いくつかの例示的な実施形態(ただし網羅的ではない)は、以下のMSDの組み合わせを含む。
- 1つの車輪または車輪群に連結された複数の電気機械を連係させること。
- 1つの車輪または車輪群に連結された1つまたは複数の電気機械と1つまたは複数のブレーキアクチュエータ(たとえば、摩擦ブレーキ)とを連係させること。
- 1つの車輪または車輪群に連結された1つまたは複数の電気機械と1つまたは複数のICEとを連係させること。
- 1つの車輪または車輪群に連結された1つまたは複数のICEと1つまたは複数のブレーキアクチュエータとを連係させること。
- 1つの車輪または車輪群に連結された1つまたは複数の電気機械と1つまたは複数のICEと1つまたは複数のブレーキアクチュエータとを連係させること。
【0040】
一般に、特許請求の範囲で使用されているすべての用語は、特にことわらない限り、その技術分野における通常の意味に従って解釈されるものである。「1つの/前記要素、装置、構成要素、手段、ステップなど」と呼ぶものすべてが、特に明記されていない限り、要素、装置、構成要素、手段、ステップなどのうちの少なくとも1つの例を指しているとしてオープンに解釈されるものである。本明細書で開示されたどの方法のステップも、特に明記されていない限り、開示された順序で正確に実施される必要はない。本発明のさらなる特徴および利点は、添付の特許請求の範囲および以下の説明を検討すれば明らかになろう。当業者には、本発明の範囲から逸脱することなく、本発明の様々な特徴を組み合わせて、以下に説明された実施形態以外の実施形態を作成できることが理解される。
【0041】
添付の図面を参照して、以下に、例として示された本発明の実施形態について、より詳細に説明する。
【図面の簡単な説明】
【0042】
図1】本発明の少なくとも1つの例示的な実施形態による車両を示す図である。
図2】本発明が実施され得るいくつかの構成を概略的に示す図である。
図3】本発明の少なくとも1つの例示的な実施形態による制御ユニットが含まれている制御システムを示す図である。

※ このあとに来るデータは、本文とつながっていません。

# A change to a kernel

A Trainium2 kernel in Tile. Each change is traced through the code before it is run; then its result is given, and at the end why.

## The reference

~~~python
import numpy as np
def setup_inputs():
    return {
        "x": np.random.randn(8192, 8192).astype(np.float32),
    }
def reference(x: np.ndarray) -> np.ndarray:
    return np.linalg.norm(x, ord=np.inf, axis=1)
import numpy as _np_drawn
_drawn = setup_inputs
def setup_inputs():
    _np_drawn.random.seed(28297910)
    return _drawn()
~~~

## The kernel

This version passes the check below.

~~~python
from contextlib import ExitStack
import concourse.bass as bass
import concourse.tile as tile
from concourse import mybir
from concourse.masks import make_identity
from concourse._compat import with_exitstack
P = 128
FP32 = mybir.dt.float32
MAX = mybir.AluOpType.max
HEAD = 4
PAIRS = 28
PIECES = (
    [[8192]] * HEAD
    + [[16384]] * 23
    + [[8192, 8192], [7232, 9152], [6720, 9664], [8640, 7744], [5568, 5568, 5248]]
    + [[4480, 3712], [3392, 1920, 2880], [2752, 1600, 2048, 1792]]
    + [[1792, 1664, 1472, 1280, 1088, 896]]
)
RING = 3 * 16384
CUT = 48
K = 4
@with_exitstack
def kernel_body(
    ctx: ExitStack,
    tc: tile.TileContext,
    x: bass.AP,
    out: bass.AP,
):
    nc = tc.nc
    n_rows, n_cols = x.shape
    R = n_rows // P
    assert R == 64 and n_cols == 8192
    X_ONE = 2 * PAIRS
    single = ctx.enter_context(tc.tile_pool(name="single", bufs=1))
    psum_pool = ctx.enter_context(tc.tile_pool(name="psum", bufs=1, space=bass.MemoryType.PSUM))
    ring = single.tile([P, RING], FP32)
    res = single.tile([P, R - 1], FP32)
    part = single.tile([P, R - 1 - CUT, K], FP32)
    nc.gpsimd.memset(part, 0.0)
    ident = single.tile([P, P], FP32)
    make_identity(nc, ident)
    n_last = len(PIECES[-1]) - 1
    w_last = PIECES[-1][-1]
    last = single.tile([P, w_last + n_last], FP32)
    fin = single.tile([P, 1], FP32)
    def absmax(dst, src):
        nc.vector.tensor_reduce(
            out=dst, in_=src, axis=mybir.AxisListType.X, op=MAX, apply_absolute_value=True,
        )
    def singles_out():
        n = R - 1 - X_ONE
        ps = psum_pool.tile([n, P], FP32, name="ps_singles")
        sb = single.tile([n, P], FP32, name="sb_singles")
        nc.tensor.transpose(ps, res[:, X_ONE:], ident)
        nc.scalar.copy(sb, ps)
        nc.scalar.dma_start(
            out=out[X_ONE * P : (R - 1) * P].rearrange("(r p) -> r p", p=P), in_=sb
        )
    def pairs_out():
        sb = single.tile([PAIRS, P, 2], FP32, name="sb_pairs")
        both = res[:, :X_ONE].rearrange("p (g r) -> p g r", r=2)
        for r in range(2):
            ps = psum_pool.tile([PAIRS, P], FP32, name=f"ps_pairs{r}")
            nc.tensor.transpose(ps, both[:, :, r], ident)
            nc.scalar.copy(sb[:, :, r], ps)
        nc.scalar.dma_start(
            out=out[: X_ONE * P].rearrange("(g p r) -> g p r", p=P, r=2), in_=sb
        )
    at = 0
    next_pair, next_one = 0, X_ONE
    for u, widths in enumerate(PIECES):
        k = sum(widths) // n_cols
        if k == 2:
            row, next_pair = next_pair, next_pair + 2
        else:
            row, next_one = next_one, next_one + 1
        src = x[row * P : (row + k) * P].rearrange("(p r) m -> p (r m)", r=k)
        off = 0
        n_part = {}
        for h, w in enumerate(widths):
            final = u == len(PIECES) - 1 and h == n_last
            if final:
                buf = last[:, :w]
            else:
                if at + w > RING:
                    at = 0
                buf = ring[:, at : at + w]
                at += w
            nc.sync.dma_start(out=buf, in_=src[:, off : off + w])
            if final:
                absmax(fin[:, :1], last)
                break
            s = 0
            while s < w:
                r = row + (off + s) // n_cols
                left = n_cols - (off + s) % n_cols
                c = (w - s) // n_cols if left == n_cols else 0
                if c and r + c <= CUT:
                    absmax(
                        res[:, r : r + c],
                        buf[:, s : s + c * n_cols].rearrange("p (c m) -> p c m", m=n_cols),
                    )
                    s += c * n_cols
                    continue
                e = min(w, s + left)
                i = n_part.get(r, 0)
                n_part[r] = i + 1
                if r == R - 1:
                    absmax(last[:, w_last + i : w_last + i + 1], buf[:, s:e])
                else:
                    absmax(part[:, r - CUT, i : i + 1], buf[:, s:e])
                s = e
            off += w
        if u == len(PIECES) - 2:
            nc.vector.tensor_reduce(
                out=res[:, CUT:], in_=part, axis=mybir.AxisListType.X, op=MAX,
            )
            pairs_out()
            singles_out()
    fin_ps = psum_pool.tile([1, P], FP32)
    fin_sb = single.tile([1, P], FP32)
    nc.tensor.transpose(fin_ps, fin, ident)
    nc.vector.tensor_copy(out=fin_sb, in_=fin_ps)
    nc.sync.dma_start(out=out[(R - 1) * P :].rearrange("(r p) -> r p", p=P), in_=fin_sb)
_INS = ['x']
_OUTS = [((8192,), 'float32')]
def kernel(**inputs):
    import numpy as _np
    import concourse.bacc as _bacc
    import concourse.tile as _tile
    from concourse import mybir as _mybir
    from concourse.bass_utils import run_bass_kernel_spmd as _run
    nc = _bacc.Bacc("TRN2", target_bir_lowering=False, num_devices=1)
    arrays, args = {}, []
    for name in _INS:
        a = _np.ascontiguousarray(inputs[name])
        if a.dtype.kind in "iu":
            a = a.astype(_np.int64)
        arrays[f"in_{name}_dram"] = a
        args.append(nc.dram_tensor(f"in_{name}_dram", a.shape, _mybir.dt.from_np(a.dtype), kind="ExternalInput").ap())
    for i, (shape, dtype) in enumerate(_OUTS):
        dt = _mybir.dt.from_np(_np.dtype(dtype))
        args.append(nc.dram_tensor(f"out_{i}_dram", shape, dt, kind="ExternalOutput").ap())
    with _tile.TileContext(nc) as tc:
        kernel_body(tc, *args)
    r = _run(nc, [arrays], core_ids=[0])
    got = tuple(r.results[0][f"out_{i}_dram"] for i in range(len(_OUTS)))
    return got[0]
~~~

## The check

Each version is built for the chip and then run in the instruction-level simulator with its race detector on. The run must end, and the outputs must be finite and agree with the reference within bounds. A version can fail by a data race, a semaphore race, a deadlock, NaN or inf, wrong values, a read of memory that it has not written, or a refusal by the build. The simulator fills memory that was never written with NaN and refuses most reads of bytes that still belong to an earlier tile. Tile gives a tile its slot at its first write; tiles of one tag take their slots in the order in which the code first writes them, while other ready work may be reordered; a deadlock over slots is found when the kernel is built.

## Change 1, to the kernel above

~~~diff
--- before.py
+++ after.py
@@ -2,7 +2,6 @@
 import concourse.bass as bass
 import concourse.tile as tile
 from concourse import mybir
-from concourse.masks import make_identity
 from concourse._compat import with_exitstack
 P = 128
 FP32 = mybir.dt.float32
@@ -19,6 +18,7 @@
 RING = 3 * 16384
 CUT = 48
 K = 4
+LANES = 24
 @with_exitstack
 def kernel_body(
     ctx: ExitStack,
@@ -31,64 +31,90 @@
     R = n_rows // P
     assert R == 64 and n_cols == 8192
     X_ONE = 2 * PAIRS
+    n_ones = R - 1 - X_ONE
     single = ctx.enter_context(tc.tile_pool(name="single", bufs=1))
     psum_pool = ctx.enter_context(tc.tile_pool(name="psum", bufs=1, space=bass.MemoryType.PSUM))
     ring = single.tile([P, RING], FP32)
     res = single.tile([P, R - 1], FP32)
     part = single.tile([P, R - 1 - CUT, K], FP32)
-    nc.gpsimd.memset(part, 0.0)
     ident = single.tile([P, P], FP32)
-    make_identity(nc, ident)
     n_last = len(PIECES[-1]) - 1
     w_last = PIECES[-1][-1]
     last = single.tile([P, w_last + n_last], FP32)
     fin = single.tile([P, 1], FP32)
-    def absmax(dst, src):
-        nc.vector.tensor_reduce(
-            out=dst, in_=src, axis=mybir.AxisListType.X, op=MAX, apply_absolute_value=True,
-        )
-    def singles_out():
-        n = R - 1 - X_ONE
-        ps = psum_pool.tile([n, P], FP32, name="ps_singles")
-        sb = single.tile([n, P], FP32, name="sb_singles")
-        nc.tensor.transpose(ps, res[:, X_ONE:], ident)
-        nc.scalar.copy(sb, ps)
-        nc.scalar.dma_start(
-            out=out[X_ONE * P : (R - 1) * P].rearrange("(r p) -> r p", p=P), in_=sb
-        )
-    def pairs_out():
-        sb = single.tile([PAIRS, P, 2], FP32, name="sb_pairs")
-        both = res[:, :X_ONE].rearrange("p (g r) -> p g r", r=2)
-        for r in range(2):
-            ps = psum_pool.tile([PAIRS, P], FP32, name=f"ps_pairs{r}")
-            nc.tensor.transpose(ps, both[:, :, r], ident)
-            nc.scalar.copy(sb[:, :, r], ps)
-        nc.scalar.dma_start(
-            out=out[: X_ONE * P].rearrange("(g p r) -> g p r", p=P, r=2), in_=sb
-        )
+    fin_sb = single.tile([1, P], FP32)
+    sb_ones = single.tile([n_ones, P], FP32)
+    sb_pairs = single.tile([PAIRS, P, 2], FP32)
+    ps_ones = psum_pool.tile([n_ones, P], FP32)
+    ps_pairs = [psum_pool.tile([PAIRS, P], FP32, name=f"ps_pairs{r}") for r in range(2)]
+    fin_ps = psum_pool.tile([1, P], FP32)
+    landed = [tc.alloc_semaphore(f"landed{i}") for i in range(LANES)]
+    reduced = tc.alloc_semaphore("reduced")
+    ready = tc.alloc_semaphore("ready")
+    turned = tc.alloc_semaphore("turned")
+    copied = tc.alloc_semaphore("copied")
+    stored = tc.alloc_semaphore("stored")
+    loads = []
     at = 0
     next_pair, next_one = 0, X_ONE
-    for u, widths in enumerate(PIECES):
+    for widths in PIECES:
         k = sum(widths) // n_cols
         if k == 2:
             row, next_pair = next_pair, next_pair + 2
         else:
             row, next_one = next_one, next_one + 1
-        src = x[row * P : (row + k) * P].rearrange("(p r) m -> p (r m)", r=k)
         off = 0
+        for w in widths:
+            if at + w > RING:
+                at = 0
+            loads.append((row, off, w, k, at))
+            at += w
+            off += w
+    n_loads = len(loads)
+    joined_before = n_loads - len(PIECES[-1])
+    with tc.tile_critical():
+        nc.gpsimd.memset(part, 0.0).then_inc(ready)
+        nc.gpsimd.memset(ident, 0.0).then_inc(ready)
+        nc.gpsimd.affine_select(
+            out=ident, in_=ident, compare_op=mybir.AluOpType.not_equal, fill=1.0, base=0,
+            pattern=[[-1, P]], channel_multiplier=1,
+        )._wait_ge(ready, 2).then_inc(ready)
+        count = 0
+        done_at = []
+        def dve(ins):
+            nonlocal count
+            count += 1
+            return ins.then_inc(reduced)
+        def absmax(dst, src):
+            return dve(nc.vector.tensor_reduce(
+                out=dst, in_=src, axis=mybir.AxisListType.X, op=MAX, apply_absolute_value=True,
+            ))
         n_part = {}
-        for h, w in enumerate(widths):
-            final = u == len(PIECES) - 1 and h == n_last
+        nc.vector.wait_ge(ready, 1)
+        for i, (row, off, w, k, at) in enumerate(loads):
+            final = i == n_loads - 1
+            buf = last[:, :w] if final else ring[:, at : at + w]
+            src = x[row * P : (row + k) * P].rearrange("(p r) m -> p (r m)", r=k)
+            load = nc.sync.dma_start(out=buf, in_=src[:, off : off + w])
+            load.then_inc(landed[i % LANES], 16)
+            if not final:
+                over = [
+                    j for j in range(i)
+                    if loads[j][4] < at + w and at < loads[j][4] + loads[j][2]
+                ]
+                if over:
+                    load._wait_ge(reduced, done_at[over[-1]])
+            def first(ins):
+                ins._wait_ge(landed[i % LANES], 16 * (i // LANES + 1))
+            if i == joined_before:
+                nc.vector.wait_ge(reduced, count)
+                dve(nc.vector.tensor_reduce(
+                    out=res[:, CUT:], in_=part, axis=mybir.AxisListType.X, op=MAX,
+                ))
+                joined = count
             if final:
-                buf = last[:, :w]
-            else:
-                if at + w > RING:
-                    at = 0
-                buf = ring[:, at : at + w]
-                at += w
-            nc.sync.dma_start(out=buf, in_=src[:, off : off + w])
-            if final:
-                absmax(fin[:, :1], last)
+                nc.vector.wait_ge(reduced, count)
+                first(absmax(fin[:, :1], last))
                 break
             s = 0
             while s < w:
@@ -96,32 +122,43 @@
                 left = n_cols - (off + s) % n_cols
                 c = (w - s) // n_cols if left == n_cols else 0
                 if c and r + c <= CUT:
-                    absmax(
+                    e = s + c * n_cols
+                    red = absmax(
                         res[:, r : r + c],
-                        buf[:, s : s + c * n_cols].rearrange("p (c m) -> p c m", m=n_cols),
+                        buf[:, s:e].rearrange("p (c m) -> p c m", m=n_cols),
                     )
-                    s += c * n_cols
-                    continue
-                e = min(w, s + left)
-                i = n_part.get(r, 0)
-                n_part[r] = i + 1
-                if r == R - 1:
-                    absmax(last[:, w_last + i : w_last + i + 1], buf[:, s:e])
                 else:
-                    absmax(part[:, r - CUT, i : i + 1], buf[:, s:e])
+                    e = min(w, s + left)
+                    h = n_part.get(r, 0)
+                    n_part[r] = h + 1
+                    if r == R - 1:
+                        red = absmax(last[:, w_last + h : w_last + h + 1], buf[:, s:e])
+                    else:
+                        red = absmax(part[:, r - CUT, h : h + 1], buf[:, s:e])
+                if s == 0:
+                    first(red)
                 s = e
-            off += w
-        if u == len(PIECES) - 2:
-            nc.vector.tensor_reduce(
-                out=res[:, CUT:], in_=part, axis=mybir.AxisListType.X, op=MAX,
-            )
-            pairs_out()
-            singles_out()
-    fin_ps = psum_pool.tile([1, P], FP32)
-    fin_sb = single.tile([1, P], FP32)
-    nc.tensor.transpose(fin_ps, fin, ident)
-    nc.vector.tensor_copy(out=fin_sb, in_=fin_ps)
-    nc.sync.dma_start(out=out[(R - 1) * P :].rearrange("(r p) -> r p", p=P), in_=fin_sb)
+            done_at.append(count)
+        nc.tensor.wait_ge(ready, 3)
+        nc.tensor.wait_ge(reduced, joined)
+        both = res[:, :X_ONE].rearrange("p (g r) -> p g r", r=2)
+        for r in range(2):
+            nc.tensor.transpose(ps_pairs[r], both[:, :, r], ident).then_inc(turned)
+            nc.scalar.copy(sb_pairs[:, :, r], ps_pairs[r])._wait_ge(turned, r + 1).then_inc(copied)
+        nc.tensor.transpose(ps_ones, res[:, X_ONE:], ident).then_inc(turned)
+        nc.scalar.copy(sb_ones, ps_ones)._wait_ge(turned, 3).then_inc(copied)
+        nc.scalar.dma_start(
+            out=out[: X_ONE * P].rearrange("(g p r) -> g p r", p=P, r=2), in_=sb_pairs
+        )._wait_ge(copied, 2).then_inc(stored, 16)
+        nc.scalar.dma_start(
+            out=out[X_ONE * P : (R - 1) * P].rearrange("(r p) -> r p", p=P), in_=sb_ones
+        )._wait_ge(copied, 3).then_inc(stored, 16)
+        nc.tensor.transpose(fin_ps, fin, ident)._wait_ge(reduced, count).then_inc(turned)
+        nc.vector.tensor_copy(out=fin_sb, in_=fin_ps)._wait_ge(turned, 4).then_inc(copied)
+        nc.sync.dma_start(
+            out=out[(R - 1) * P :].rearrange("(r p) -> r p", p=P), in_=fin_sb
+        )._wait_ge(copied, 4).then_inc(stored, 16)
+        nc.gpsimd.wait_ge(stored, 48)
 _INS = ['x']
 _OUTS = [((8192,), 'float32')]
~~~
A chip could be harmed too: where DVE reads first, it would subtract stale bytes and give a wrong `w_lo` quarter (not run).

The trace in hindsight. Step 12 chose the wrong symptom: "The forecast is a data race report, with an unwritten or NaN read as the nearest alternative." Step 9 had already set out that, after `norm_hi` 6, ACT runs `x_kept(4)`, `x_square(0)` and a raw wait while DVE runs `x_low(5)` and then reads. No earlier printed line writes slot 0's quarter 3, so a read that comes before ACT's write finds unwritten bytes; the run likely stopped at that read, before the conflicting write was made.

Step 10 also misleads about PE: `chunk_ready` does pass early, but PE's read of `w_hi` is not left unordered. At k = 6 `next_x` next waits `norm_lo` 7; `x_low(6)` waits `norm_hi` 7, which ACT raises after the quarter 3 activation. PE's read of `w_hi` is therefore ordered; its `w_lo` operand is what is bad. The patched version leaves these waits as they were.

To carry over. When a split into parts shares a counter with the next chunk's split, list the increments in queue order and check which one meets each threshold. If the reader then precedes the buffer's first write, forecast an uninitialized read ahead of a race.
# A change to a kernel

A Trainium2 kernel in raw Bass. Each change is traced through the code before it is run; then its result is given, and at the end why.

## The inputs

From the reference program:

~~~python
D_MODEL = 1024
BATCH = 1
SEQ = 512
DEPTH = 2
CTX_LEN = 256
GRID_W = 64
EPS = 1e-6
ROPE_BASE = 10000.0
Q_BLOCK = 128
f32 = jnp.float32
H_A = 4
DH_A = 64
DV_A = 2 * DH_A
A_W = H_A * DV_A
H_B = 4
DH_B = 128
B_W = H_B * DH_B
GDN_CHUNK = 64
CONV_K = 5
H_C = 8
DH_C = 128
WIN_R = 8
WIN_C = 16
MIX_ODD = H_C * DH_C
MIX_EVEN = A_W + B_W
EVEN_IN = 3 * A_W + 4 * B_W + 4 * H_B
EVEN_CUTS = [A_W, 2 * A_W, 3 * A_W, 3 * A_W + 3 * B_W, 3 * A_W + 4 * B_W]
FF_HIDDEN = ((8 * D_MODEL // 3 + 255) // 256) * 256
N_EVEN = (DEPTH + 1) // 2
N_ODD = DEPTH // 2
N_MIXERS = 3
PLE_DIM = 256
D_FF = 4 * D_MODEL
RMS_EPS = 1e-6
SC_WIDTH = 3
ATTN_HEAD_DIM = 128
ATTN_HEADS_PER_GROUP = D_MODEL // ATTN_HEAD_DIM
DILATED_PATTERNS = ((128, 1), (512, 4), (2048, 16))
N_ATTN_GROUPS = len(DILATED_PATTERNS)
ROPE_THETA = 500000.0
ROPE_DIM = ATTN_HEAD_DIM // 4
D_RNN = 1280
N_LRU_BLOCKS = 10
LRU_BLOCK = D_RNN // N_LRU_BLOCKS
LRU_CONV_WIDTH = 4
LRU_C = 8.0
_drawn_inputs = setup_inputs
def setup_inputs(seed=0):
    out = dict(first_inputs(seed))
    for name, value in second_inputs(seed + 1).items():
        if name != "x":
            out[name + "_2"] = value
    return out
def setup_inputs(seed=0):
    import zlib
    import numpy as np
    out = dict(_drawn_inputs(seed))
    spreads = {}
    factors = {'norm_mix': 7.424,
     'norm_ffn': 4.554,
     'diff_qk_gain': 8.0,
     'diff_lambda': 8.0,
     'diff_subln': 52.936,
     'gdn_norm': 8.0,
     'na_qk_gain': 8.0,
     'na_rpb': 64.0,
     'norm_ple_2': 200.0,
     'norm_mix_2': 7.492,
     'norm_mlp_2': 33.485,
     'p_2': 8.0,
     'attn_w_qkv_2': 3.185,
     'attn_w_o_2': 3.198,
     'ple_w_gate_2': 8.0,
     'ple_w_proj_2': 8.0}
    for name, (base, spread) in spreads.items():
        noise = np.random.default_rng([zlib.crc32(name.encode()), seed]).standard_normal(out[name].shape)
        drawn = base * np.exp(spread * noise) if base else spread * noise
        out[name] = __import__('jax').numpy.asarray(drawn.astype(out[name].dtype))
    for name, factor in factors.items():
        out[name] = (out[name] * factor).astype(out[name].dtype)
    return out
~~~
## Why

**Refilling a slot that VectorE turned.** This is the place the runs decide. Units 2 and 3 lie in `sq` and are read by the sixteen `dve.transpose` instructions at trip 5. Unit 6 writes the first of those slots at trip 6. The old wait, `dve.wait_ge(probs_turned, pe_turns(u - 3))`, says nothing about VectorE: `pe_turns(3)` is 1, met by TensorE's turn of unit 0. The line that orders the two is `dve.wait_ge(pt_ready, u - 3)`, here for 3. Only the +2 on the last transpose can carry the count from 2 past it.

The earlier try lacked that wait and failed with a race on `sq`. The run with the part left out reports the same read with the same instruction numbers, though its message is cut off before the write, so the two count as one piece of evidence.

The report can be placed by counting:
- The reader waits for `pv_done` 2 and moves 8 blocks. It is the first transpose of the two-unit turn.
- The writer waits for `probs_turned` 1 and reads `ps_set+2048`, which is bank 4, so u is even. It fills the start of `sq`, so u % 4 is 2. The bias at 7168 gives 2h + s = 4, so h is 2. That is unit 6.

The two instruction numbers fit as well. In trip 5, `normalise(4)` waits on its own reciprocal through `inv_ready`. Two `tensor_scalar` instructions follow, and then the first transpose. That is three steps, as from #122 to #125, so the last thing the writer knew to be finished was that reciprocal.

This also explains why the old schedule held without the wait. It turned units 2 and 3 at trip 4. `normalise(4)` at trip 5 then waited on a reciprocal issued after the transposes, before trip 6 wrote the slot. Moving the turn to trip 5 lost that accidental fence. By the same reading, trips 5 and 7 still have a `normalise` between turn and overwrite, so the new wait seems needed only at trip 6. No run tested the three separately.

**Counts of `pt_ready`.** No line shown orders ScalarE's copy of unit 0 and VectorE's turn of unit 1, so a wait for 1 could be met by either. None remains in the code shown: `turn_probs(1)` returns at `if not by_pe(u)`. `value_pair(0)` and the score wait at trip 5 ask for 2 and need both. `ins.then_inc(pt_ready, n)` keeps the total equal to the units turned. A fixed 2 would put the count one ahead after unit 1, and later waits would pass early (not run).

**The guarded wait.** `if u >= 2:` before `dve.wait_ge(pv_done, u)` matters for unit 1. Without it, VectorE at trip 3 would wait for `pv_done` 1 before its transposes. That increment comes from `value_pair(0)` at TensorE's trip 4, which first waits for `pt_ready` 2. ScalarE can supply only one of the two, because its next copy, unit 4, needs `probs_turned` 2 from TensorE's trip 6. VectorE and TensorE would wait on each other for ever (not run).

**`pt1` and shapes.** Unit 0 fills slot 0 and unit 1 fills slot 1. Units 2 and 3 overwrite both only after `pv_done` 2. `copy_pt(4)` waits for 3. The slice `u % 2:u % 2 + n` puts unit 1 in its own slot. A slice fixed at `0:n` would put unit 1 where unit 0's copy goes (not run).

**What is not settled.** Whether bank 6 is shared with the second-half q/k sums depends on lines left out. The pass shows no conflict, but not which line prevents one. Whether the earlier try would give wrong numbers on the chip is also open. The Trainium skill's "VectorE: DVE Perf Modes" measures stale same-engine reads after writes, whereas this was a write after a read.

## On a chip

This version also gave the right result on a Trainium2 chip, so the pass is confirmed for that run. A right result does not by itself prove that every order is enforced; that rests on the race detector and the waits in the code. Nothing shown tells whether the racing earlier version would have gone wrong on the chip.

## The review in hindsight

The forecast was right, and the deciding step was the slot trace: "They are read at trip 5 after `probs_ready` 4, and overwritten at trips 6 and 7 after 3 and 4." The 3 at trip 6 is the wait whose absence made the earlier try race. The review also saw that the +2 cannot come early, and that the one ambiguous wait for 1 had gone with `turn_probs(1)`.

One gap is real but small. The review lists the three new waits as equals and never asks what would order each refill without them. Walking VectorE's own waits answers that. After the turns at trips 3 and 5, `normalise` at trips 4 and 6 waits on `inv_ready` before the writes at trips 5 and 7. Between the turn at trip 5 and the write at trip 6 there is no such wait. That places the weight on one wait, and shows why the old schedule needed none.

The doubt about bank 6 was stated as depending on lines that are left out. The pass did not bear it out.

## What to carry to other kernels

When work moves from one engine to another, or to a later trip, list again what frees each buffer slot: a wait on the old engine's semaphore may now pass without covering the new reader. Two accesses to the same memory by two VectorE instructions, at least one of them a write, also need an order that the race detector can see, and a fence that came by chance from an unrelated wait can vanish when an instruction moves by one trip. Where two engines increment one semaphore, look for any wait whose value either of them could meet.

図4】本発明の少なくとも1つの例示的な実施形態による制御ユニットが含まれている別の制御システムを示す図である。
図5】タイヤ力が縦方向の車輪スリップの関数として表されたタイヤモデルの一例を示す図である。
図6】本発明の少なくとも1つの例示的な実施形態による方法を概略的に示す図である。
図7】本発明の少なくとも1つの例示的な実施形態による制御ユニットを概略的に示す図である。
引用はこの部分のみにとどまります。